In the entries that follow, find the word "passes" and report each line it is on.

• **DATA FOR REVIEW**
━━━━
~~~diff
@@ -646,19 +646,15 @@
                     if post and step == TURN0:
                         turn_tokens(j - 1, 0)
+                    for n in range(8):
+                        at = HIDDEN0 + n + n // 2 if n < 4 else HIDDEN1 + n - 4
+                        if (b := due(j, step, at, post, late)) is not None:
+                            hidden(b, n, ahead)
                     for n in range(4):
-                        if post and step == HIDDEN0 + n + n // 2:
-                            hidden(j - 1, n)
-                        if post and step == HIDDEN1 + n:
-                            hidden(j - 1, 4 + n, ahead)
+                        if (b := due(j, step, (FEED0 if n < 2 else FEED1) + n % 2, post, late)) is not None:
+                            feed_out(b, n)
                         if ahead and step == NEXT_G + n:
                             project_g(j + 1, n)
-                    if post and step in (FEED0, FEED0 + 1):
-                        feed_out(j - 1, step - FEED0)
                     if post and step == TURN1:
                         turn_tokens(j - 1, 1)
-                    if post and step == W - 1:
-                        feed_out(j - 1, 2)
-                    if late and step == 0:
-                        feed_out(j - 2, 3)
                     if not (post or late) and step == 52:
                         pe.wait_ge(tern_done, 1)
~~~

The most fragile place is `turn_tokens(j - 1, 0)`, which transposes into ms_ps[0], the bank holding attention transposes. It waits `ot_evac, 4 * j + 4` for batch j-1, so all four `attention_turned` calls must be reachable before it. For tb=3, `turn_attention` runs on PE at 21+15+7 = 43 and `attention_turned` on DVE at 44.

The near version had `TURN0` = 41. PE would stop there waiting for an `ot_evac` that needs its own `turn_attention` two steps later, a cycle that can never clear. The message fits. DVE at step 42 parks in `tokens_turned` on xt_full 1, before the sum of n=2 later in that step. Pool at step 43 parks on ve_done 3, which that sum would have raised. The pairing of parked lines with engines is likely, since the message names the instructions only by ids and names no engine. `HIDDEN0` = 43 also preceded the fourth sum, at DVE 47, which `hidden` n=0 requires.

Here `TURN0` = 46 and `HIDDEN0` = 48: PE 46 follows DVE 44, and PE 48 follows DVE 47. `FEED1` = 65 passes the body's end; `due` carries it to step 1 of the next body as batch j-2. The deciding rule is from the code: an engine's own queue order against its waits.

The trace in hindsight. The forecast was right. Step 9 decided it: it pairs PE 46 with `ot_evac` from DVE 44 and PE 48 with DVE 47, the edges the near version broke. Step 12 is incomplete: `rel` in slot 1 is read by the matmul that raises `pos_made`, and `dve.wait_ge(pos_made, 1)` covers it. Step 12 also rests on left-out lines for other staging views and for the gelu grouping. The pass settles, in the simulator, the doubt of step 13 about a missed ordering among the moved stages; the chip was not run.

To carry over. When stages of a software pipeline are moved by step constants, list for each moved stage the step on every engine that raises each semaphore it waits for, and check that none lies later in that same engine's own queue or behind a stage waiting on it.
━━━━
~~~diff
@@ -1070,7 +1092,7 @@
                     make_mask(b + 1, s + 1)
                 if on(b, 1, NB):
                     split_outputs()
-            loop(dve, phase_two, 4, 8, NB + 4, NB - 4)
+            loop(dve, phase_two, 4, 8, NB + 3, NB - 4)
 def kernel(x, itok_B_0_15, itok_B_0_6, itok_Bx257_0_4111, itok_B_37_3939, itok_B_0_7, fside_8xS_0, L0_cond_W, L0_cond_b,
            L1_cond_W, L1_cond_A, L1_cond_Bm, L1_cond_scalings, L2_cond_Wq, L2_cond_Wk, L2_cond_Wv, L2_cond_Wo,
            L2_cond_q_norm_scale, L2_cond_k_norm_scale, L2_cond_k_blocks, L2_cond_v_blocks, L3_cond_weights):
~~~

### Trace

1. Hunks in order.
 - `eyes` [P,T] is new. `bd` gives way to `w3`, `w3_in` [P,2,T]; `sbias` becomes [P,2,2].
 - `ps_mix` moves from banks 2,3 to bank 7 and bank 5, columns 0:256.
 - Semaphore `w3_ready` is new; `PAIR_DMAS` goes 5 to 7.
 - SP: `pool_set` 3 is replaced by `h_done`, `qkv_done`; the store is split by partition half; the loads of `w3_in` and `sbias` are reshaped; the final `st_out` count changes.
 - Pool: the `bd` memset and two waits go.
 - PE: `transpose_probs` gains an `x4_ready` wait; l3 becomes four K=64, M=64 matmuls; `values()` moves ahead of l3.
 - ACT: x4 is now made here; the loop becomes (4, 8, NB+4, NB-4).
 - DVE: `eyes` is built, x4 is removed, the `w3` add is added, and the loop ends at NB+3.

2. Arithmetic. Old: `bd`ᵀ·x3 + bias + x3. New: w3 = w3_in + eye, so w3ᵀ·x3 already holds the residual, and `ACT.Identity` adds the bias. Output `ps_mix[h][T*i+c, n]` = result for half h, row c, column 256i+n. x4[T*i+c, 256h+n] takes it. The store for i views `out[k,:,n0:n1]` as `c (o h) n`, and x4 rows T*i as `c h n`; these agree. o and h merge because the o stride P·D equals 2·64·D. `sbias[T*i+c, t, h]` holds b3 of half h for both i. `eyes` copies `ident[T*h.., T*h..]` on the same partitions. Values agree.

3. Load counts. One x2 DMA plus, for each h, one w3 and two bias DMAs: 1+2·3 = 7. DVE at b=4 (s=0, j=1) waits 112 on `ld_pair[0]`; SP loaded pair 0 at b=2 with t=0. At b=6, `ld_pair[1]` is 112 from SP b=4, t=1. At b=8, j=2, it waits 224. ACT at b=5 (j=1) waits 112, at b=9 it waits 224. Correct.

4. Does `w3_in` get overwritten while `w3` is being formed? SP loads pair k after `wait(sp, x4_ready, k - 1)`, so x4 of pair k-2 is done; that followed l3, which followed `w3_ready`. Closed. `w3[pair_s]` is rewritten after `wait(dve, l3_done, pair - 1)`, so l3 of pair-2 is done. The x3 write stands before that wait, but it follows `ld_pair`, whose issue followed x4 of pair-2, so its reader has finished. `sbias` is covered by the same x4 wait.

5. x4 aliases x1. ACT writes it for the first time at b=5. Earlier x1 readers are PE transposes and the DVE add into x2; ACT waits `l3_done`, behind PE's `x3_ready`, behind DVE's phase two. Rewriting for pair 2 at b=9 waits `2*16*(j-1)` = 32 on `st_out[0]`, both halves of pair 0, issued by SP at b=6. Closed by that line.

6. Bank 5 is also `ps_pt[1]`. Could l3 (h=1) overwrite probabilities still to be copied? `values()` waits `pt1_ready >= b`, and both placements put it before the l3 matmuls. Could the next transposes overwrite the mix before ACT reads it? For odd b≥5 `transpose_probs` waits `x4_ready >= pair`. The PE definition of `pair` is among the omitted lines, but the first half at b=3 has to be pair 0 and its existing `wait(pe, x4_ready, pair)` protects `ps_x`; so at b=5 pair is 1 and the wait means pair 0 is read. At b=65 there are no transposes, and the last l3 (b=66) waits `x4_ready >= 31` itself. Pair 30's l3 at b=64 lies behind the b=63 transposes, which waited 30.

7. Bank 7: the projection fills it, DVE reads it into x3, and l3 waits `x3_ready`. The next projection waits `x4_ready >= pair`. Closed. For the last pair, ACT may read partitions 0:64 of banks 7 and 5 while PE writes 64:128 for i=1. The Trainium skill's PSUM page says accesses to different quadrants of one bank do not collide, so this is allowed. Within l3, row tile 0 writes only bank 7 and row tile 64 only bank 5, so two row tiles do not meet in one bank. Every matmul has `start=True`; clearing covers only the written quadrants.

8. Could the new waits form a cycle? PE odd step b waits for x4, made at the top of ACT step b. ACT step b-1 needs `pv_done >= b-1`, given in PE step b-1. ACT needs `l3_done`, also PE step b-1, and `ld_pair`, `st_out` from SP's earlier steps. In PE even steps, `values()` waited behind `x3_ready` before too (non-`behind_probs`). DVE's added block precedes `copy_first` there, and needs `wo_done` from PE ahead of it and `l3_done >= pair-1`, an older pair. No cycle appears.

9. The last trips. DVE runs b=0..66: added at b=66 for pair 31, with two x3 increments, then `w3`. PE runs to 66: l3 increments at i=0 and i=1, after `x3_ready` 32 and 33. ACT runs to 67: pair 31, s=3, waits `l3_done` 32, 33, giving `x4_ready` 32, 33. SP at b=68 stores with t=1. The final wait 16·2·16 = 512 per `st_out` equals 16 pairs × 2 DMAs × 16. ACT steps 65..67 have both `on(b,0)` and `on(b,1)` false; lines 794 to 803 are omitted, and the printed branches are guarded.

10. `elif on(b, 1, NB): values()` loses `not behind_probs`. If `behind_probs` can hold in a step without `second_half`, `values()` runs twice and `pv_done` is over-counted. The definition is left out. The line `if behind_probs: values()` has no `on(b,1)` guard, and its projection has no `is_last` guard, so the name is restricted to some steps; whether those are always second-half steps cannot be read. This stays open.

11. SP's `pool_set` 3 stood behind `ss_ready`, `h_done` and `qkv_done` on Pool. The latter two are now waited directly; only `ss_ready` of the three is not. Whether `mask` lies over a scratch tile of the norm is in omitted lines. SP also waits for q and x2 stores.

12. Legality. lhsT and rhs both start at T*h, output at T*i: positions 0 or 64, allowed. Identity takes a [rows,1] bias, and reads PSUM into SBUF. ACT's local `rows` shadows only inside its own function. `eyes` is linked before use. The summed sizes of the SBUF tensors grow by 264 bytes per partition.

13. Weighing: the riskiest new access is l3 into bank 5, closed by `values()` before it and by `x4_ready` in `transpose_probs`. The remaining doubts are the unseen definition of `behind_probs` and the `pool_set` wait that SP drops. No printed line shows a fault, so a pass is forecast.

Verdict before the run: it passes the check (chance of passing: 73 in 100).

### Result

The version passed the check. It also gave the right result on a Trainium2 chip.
━━━━
• **RESPONSE TO THIS EXERCISE**
Here `TURN0` = 46 and `HIDDEN0` = 48: PE 46 follows DVE 44, and PE 48 follows DVE 47. `FEED1` = 65 passes the body's end; `due` carries it to step 1 of the next body as batch j-2. The deciding rule is from the code: an engine's own queue order against its waits.
Verdict before the run: it passes the check (chance of passing: 73 in 100).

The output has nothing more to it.